Адельгейда тихо спросила:
— Что же повлияло на ваше решение?
— Вы.
— Я? Не разумею.
— Просто появились и сели. Вся такая хрупкая, удивительная, воздушная. Понял, что хочу вас. Тут, немедленно, прямо на ковре у камина. — Самодержец дотронулся до её запястья, но она отдёрнула руку, в страхе отшатнувшись.
Выкрикнула жалобно:
— Нет! Оставьте! Это невозможно.
— Что ещё за глупость? — Муж поднялся.
Евпраксия выставила ладонь, отстраняясь от него в ужасе:
— Только не сегодня! Пять часов назад умер Лёвушка!..
— Да, я помню. И скорблю не меньше, чем вы. И желаю немедленно подарить жизнь новому созданию. — Наклонившись, он поцеловал её в лоб.
— Нет, не надо!
— Вы моя жена и не смеете мне отказывать. — Генрих целовал уже её брови, веки, скулы.
Ксюша отворачивалась, хрипела:
— Вы пьяны... вы не отдаёте себе отчёта...
Император не отступал:
— Полно, не упрямьтесь... Я вас обожаю... Если не хотите меня потерять... Сжальтесь надо мной... — И с животной жадностью впился в её раскрытые губы.
Евпраксия схватила серебряный кубок и заехала немцу по затылку. Но замах получился слабый, и металл по касательной лишь прошёлся по его волосам. Тут монарх сразу рассердился и, взглянув ей в лицо, воскликнул:
— Ах ты маленькая мерзкая тварь! Бить меня, супруга? — и наотмашь хлестанул её по одной щеке, а потом по другой.
Заслонив лицо руками, женщина заплакала. Кесарь, приходя в ярость, только распалился:
— Убери локоть! Убери локоть, я сказал! — и с такой чудовищной силой вдруг нанёс ей удар под подбородок, что она, вылетев из кресла, рухнула навзничь на ковёр, чуть не раскроив себе череп об основание камина.
Встать уже не успела. Он ударил снова, а потом бесцеремонно, грубо и разнузданно овладел ею на полу, приговаривая со злобой:
— Вот! Вот! Я тебя научу вежливости! Навсегда забудешь, как перечить своему господину! — и от каждого толчка вожделенно всхрапывал.

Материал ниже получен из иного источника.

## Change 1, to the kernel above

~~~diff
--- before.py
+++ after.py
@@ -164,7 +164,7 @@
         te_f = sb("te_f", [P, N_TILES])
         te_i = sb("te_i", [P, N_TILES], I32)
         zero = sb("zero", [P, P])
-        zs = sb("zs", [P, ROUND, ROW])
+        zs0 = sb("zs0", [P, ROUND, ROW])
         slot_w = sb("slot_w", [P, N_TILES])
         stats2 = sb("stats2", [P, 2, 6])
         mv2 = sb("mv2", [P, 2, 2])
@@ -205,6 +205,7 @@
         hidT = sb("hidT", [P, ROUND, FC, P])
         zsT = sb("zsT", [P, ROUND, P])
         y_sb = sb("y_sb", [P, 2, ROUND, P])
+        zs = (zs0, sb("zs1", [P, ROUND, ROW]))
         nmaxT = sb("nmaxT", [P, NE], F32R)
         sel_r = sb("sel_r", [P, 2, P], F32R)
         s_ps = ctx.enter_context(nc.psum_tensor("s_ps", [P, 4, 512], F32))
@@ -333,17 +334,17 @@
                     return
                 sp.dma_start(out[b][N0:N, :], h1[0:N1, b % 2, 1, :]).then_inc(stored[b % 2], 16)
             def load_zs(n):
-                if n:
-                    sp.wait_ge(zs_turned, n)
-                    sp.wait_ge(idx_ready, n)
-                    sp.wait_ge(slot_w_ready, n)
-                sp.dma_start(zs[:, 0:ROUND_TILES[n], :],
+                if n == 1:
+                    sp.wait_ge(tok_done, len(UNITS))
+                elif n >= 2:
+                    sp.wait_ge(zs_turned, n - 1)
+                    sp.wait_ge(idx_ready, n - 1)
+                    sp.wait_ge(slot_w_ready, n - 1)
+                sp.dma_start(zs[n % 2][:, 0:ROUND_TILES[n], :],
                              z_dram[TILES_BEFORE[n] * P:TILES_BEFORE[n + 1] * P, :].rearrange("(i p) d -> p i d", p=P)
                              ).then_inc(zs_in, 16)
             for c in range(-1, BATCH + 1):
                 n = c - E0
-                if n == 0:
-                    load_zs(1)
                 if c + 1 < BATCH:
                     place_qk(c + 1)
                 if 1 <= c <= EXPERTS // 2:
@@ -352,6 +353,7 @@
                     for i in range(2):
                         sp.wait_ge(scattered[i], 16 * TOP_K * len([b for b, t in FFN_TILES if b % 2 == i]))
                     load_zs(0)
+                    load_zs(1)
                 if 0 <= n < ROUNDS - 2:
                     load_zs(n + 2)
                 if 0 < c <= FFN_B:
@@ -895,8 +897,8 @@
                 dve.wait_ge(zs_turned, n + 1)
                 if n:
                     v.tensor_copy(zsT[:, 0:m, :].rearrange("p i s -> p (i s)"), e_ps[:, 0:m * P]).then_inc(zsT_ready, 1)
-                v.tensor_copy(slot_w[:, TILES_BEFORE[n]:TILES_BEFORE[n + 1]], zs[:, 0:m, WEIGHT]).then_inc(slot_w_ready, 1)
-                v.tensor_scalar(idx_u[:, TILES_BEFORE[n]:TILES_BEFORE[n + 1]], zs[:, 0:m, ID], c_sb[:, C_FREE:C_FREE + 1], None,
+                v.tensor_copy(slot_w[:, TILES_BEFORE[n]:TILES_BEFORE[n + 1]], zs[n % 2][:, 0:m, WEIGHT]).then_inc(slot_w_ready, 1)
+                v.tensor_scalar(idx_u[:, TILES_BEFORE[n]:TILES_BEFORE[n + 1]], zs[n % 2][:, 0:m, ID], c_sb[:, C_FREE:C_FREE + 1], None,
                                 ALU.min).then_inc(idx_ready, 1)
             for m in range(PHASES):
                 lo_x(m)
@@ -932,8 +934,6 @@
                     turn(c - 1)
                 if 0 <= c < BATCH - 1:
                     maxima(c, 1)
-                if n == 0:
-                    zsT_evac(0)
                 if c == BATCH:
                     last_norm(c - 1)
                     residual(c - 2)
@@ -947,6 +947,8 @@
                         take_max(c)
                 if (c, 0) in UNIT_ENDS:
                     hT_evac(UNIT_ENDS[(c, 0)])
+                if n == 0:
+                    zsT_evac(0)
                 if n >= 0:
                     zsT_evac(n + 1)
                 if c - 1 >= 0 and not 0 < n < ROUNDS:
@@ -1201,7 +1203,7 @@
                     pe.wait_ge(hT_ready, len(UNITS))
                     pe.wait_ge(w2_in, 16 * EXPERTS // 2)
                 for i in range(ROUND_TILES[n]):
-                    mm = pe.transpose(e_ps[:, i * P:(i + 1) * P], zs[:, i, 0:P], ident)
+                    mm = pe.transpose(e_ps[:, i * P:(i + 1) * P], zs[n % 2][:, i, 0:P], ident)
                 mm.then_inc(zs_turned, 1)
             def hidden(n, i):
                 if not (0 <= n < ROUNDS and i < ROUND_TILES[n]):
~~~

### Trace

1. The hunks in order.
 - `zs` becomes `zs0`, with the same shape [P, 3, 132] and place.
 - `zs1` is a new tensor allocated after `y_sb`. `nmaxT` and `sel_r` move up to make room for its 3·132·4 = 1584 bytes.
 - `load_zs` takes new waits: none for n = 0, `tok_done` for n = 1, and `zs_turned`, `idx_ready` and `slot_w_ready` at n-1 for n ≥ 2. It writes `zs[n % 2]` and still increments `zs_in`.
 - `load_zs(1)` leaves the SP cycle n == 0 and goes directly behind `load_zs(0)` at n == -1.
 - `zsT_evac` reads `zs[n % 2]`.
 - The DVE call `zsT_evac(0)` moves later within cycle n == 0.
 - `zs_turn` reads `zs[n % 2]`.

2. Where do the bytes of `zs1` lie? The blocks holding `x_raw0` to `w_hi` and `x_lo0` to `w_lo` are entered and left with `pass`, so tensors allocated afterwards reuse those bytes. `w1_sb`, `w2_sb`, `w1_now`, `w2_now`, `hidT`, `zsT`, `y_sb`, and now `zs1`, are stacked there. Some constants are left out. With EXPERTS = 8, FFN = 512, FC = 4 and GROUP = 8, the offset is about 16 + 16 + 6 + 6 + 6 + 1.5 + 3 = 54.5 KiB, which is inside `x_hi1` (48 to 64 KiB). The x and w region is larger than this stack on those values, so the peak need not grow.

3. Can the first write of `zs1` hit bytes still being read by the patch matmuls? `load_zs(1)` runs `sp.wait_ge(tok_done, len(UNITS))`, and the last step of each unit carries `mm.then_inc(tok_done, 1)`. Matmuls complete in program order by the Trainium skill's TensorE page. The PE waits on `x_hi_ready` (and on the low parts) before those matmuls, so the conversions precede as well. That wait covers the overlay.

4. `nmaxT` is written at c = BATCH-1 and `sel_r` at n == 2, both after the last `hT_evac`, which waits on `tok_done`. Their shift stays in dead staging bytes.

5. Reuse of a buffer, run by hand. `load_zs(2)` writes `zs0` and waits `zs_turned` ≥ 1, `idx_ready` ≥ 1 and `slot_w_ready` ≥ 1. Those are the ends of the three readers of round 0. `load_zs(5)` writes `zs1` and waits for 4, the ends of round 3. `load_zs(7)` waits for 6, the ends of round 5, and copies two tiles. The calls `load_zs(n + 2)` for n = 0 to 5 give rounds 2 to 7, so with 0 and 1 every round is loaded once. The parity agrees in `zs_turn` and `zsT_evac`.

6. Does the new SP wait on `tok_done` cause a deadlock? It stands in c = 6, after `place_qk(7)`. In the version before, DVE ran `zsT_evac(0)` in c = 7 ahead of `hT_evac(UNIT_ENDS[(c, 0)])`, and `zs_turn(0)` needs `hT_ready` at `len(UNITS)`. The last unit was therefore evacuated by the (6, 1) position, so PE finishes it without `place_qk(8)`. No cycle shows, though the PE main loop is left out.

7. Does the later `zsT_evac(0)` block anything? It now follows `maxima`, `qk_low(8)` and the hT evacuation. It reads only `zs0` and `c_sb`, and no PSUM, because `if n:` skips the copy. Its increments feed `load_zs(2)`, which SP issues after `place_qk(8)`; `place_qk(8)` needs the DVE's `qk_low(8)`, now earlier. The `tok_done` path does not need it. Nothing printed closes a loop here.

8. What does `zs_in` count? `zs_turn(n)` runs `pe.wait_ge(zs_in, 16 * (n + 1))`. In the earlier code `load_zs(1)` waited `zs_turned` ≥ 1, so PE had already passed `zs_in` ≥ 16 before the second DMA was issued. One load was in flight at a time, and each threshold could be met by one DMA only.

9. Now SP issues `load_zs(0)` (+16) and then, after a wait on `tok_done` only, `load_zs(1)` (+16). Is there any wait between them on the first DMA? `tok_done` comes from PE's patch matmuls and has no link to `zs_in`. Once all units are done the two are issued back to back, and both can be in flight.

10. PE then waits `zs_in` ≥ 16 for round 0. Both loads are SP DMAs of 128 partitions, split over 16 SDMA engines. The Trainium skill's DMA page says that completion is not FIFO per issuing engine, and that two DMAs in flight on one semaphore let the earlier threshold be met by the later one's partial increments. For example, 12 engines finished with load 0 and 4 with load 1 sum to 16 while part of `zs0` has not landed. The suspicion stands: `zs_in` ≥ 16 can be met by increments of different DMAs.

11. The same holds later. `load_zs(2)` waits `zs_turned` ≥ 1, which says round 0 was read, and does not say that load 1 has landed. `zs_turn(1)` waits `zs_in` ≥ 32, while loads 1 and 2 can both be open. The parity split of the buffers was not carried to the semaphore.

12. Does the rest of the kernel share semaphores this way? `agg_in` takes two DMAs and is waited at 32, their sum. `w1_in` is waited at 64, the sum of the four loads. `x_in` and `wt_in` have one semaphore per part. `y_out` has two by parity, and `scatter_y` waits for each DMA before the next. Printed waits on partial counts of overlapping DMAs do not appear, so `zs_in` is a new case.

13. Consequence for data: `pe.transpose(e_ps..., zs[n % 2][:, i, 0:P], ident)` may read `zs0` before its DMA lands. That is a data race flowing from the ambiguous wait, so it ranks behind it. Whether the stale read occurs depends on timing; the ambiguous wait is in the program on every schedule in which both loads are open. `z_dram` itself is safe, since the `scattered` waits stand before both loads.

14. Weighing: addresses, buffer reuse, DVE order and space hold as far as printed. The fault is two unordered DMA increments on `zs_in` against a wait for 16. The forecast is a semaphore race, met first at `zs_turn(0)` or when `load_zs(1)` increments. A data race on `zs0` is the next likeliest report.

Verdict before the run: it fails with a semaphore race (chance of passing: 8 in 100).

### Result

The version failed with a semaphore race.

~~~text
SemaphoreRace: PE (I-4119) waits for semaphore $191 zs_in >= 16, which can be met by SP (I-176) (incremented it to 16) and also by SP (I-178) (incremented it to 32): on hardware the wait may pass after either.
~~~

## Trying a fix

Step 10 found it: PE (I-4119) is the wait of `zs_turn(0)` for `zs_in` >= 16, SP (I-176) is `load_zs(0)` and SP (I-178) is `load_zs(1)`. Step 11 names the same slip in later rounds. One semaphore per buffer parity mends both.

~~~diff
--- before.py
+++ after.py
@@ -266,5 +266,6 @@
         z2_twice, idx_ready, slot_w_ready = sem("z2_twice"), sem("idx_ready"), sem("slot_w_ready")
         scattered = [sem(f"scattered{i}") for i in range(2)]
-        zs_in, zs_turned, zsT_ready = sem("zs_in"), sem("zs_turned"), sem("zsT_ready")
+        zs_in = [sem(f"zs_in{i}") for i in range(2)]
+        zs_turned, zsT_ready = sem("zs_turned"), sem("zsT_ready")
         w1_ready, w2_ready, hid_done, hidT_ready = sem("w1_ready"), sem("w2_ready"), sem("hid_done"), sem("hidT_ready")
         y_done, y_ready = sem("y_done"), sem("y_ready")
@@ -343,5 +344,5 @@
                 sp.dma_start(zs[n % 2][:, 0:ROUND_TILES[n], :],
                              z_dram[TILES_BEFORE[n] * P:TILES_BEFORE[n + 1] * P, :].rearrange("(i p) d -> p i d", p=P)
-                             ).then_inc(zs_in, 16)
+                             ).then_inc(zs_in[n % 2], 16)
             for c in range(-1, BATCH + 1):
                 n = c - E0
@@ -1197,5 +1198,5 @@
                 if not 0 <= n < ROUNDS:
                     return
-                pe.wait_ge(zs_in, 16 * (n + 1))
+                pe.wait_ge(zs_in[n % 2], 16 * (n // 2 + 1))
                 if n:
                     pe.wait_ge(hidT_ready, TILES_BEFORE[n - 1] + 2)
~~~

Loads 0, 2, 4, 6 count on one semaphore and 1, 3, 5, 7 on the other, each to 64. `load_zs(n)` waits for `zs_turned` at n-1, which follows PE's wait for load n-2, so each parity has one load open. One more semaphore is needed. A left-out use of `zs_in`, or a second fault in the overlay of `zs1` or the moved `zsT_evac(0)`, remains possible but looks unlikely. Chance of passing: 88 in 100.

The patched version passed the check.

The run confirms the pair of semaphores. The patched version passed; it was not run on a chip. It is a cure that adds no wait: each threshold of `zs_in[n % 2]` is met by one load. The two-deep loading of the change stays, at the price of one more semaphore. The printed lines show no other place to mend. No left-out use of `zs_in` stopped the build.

Чтоб не видеть его налитое кровью лицо, краснота которого усиливалась отблесками пламени в камине, Евпраксия зажмурилась и закинула голову назад, выгибая шею. Из груди её вырвался стон брезгливости. Ногти впились в ковёр, и она с отчаянием поняла, что сдаётся, что её протестующий разум отступает перед мощными импульсами тела, вспоминающего прежние радости их взаимного единения. И уже стонала от сладострастия.
По обыкновению, Генрих не отпускал её больше часа. Был неутомим и довёл до полного изнурения. Пережив четыре или пять пиков удовольствия, государыня больше не могла чувствовать и двигаться, даже думать. И когда монарх наконец поднялся, продолжала лежать в прострации, заголённая и измученная совсем.
Приводя одежду в порядок, он проговорил:
— Поднимайтесь, ваше величество, хватит симулировать отвращение к происшедшему. Я же видел: вы и сами заходились от радости, просто ваш паршивый характер вам не позволяет в этом признаться. Опустите юбки. Вдруг сюда войдут и увидят? Ну, давайте, давайте руку, я вам помогу.
Адельгейда зашевелилась, скрыла наготу, но руки не подала, пятясь, отползла, встала, опираясь на лежащее кресло, посмотрела на государя, раздувая ноздри:
— Можете меня вновь ударить. Можете повесить, отрубить голову, бросить с камнем на шее в Адидже. Только всё равно я скажу. Вы подонок, ваше величество. Грязная, зажравшаяся свинья. Всё, что говорят о вас на базарных площадях, истинная правда.